顔を見たら、なんだかほっとしてそのまま眼をつむってしまった。





F1000×34

・あの人が戻ってきたのはいいが、いきなり倒れられた日には、本当にまいる。なんか風邪を引いているようだ。熱がある。しかもえらくくたびれて見えるのは、風邪と働きすぎのせいか?でも、とにかく無事に戻ってきてくれて本当によかった。(ぎゅっと抱きしめて、喜びに浸っています。)



ところで、部屋の鍵はどこにあるんだ。





G34×1000

・気がついたらベッドに寝てた。いつの間に私はパジャマに着替えたのだろう。しかも、氷まくらが置かれてるし。薬まで飲んだ形跡がある。無意識でここまで準備できるとは、さすがは私だ。倒れるときも用意周到だ。おかげでだいぶ楽になっている。この調子なら、明日(もう今日か)一日寝ていれば、随分回復しそうだ。土曜日が休みの会社でよかった・・・







あれ、何で千太郎が・・・・









H1000=34

・しばらく寝入っていたらしい、あの人が身じろぎする気配で眼が覚めた。何でか驚いた顔をしている。まあ、そうか。帰ってくるなり倒れたのだから、記憶も飛んでいても仕方がない。とりあえず、何か食べられるかどうかだけ確認してみる。すると、そういえば、2日くらい固形物食べてないと言い出した・・・2〜3日食べなくても死にはしないが、何でもいいから食べてくれ。ついつい、いつも通り、大の大人が自分の健康管理もできないのか、というのがのど元まででかかったが、疲労困憊で病気の人に追い討ちをかけるのも酷かと、ぐっと言葉を飲み込んだ。その気配を察したのか、なんだか意外そうな面持ちでこちらを見やってくる。肩透かしを食らったような顔をしているので、とりあえず、心配だから、無理しないでください、ということだけはいった。するとますます意外そうな顔で、千太郎、お前熱があるんじゃないか?とききながら、俺の額に手をあててきた。その手のひらが随分熱い。どうも熱は下がりきっていないらしい。その手をそっと額からはずし、手は握ったまま、額と額を合わせてみる。するとあまりの急接近に驚いたのか、意味にならない言葉をわめいて、あっという間に真っ赤になった。えらくかわいい・・・ついキスをひとつ。するとまたえらく赤くなった。そっと抱き寄せてみる。そのまま押し倒したいところだが、そんなことしようものなら、きっと出入り禁止で、口も聞いてくれなくなるに違いない。それは望むところではないので、その衝動をとりあえずやり過ごすために、立ち上がり、なにか食べられそうなものを作ってきます、といって部屋を出た。

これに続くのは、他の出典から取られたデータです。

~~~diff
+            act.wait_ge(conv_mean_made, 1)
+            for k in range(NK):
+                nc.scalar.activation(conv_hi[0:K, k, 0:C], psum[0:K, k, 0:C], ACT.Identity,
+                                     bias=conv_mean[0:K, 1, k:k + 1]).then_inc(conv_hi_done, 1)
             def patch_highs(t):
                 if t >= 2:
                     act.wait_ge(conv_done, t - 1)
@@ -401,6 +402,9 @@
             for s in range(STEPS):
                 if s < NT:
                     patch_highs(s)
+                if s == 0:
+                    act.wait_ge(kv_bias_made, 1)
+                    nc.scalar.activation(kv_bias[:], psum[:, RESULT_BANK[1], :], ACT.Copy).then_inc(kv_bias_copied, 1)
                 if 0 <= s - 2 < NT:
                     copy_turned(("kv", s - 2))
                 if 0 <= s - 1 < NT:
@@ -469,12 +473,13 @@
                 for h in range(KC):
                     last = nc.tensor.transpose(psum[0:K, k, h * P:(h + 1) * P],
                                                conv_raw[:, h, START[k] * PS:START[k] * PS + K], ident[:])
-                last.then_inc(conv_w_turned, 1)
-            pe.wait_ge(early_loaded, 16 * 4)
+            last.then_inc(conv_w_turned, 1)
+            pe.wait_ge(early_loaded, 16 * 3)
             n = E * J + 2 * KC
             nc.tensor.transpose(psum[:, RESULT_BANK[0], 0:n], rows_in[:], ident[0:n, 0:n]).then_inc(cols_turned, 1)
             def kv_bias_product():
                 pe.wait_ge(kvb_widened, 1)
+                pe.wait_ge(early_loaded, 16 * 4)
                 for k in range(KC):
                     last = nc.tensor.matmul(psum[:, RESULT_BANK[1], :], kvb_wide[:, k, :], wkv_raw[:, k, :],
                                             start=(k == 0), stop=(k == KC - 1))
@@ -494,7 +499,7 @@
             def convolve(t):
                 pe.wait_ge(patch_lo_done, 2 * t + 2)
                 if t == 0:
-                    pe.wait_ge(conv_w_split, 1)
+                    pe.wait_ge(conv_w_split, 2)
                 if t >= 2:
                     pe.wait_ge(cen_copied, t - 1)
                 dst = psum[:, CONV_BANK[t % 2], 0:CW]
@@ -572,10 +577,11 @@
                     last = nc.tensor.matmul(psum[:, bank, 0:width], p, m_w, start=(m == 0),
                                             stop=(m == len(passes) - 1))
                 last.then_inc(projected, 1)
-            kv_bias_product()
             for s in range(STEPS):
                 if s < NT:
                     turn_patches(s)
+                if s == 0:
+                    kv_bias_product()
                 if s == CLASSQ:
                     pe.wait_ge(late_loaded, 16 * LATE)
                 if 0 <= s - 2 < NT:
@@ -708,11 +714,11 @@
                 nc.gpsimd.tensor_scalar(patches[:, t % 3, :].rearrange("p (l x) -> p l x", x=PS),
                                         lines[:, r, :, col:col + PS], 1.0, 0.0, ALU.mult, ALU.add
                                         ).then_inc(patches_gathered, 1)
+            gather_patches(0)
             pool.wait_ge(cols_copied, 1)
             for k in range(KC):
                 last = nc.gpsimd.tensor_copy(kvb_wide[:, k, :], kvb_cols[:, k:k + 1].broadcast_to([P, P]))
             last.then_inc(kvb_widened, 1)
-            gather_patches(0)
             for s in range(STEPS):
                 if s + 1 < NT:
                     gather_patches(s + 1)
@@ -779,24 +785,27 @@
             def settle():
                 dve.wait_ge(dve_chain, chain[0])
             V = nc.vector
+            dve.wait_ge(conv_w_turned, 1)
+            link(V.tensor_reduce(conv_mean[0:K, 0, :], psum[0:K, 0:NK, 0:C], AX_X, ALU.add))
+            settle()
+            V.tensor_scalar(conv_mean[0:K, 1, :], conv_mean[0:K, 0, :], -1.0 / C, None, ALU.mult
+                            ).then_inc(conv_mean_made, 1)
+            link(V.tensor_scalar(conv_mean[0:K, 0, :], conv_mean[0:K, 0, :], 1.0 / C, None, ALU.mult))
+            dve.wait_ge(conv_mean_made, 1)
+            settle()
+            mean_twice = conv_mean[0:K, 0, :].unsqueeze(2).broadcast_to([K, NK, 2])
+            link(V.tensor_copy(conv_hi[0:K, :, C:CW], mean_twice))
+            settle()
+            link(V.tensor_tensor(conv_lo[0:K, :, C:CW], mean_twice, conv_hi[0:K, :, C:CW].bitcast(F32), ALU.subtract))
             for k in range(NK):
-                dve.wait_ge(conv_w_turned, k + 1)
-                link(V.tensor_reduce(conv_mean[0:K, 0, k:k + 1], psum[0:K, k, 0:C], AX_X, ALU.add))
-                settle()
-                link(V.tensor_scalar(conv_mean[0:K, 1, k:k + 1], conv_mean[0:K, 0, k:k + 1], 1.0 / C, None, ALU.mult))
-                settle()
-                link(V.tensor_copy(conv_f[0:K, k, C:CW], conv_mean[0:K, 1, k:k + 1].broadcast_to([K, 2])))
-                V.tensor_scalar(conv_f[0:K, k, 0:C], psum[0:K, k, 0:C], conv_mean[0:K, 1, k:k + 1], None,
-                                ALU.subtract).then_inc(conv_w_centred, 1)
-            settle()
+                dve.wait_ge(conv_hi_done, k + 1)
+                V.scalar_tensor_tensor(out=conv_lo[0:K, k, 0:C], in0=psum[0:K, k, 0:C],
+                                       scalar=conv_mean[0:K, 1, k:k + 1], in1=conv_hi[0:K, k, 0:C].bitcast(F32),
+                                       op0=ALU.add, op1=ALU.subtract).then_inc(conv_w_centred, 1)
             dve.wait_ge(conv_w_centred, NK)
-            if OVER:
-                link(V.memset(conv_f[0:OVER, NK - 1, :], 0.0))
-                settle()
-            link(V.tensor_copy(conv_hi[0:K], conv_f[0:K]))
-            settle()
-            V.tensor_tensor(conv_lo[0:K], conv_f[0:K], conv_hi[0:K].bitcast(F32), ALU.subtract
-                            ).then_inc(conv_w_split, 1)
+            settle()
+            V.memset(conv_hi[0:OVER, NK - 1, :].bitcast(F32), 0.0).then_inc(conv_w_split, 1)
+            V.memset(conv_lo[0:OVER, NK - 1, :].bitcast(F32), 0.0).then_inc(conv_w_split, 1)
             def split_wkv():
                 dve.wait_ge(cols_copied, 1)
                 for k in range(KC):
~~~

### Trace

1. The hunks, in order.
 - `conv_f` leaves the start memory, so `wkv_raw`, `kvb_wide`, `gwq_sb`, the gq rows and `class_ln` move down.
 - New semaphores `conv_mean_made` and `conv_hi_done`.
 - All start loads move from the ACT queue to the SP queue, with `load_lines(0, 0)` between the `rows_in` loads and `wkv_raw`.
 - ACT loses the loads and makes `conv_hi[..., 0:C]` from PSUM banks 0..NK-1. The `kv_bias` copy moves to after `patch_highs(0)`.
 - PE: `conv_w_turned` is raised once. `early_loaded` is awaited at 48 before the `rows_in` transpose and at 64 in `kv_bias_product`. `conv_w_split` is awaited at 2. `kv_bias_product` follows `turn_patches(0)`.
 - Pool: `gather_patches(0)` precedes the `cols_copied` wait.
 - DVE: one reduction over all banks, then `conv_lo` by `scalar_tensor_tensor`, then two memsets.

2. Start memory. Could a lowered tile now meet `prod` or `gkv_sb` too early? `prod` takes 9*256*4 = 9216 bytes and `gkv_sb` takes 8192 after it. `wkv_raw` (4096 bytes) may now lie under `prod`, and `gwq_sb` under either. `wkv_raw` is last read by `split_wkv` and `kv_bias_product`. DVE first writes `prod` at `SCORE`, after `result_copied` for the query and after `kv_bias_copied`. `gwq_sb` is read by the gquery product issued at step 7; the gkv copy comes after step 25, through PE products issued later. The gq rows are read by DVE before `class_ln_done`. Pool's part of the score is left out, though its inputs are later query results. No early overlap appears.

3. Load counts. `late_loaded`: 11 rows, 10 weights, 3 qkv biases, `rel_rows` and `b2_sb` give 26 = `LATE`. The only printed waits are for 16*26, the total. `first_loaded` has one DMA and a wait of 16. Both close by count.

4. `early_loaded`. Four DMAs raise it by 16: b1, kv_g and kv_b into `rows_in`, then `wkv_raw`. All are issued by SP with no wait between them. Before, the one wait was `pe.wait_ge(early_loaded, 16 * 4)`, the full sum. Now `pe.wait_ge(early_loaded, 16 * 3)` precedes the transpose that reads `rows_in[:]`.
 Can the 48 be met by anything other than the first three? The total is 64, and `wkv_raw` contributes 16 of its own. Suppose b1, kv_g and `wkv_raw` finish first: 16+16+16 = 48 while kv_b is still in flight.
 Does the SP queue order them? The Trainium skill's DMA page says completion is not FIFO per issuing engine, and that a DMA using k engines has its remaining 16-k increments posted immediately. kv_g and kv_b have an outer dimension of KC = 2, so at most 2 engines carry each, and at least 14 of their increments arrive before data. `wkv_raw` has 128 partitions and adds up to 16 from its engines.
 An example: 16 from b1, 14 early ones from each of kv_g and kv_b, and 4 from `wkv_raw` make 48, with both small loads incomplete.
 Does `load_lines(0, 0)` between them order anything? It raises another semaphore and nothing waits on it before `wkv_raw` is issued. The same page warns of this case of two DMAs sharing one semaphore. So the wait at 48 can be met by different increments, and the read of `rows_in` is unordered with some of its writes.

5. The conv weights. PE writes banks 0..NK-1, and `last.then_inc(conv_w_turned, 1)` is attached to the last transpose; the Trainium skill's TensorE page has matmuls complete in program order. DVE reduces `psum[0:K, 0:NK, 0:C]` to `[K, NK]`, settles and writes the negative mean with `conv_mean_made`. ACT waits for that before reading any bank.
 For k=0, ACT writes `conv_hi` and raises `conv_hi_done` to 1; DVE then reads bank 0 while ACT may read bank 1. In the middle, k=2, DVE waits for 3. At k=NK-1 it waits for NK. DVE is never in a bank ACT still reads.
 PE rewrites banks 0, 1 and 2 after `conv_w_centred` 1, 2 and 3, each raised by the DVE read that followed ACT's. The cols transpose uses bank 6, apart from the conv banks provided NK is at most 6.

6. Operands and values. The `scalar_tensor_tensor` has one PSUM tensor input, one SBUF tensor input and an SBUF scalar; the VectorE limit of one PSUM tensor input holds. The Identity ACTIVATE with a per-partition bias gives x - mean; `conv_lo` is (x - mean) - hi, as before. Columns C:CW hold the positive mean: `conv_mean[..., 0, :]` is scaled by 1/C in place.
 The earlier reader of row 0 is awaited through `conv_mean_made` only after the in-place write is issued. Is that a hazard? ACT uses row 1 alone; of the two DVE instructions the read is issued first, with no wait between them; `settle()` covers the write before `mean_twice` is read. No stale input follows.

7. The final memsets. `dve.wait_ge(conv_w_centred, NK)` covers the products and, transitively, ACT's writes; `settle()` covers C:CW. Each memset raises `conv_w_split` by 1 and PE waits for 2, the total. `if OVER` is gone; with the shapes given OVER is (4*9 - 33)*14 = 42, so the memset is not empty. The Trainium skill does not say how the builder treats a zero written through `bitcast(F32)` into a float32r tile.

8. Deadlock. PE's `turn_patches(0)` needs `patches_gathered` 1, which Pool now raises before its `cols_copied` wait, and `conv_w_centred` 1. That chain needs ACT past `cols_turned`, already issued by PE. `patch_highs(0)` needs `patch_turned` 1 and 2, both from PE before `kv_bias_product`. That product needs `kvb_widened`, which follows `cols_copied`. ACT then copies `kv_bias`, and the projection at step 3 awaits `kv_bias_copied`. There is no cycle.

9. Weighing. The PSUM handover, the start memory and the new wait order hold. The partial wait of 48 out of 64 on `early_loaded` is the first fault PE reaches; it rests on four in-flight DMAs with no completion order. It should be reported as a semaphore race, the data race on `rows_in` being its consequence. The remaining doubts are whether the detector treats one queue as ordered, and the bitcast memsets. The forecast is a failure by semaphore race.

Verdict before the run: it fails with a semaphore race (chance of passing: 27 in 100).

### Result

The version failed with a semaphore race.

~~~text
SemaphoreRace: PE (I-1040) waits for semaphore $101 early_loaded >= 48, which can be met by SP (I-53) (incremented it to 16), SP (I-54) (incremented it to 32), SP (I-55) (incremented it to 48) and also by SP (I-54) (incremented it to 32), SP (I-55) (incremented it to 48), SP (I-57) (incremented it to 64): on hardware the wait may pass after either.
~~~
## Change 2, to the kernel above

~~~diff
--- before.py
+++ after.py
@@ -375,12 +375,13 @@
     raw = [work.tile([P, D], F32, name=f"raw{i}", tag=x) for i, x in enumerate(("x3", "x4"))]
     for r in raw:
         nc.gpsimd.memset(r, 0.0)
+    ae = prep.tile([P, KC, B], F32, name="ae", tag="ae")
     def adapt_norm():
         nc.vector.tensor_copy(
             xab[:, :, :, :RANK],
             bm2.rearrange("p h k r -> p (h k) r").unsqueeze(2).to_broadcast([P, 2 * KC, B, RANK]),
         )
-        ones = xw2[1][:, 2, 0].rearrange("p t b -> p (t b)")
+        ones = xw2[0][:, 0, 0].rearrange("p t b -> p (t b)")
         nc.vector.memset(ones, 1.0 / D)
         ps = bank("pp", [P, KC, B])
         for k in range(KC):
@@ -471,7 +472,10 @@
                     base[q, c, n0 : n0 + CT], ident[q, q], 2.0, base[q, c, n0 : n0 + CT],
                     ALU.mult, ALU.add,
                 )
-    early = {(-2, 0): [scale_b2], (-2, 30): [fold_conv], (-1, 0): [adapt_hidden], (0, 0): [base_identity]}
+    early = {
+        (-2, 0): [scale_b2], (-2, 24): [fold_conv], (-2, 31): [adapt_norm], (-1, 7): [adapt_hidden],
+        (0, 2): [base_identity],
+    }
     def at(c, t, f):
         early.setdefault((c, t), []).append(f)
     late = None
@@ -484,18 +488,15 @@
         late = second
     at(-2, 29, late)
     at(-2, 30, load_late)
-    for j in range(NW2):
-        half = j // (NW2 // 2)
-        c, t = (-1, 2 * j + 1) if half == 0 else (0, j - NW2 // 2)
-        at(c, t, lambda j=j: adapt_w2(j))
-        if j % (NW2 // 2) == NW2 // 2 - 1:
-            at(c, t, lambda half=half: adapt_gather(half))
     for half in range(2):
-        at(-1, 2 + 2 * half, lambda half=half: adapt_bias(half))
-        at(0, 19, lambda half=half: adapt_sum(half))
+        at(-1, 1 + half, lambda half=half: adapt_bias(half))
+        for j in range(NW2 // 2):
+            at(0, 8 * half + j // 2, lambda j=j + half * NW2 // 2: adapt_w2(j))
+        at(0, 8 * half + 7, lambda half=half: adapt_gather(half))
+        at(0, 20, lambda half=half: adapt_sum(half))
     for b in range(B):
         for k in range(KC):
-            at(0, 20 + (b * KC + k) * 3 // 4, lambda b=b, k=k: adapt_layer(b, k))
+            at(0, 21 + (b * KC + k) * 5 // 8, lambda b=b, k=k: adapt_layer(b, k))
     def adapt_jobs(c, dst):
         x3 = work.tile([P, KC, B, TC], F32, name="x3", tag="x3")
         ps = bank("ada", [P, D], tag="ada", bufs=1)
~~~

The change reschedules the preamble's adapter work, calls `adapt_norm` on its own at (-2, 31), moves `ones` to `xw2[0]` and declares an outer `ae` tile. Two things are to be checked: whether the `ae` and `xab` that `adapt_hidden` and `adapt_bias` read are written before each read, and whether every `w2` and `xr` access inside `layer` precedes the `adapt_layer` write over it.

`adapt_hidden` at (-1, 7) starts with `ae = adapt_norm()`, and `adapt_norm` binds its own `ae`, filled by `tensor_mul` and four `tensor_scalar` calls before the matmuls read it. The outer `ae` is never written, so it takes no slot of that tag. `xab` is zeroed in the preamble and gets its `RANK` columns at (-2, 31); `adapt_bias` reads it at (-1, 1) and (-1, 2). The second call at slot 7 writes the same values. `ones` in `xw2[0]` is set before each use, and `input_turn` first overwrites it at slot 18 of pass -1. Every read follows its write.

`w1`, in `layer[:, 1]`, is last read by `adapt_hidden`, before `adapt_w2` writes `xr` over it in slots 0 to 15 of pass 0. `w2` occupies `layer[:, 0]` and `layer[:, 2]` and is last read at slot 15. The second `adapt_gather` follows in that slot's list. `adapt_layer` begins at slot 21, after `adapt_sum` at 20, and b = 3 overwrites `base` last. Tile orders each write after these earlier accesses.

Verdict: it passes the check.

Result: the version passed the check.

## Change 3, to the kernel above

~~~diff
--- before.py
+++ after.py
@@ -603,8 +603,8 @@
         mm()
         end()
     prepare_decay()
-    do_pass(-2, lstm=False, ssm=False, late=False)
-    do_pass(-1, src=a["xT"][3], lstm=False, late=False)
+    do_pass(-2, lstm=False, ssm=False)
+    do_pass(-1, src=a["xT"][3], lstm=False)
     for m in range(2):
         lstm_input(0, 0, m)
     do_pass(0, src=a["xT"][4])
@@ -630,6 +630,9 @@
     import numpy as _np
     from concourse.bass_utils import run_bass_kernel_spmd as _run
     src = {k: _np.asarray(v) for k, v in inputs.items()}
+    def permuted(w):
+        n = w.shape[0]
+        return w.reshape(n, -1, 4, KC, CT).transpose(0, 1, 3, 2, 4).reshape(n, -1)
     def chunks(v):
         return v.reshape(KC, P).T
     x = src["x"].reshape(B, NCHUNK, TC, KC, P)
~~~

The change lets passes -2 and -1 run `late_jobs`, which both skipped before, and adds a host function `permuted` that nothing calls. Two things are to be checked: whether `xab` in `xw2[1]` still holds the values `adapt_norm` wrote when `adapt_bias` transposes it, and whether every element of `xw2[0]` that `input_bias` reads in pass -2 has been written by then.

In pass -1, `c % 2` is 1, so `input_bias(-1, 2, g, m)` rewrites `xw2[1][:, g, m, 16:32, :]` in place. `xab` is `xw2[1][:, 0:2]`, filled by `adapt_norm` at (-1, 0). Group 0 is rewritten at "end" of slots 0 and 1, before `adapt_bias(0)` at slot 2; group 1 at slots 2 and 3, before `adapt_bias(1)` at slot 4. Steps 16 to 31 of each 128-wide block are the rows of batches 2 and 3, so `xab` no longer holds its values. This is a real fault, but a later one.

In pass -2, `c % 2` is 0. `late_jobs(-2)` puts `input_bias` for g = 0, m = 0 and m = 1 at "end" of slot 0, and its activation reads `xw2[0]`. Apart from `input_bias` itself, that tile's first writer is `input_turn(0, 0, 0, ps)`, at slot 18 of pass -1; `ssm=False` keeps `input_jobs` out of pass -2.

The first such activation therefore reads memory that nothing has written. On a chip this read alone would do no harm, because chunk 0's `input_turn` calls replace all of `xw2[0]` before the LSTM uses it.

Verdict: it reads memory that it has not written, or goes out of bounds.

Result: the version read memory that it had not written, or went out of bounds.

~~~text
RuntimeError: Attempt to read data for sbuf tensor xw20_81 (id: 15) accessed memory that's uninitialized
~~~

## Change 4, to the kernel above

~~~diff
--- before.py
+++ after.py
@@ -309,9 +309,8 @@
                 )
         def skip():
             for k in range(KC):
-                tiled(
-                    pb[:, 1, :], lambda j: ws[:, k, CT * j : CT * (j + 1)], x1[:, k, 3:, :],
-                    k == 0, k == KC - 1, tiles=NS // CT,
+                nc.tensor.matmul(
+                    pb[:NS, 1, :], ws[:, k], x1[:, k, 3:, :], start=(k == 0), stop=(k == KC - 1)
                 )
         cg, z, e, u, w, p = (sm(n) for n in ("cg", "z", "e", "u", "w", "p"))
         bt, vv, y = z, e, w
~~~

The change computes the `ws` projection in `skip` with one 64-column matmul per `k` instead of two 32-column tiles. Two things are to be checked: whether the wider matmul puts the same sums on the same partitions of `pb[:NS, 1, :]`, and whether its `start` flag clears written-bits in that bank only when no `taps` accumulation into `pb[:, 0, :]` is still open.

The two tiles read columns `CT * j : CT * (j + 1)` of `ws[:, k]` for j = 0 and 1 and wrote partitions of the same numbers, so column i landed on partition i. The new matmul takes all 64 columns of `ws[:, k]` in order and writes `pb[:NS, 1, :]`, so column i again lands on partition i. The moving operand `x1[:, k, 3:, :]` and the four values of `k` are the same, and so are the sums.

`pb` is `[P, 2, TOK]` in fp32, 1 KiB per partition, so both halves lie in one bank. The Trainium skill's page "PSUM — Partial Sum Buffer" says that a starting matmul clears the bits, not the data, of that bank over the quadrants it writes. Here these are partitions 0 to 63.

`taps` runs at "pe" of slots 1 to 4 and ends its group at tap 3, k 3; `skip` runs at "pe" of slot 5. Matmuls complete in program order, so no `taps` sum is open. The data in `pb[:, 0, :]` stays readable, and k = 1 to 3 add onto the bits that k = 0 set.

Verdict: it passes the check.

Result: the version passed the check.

俺の顔もたぶん坂本さんに負けず劣らず、真っ赤になってるに違いない・・・



I34=1000

・えらく顔が熱い。ものすごく熱が上がってしまった気がする。しかも人があっけにとられているうちにあんなこと・・・・(思考ループ中。)



















責任とって、今日は一日看病してもらうことにしよう。

→といって、その日は一日一緒にいましたとさ。おしまい。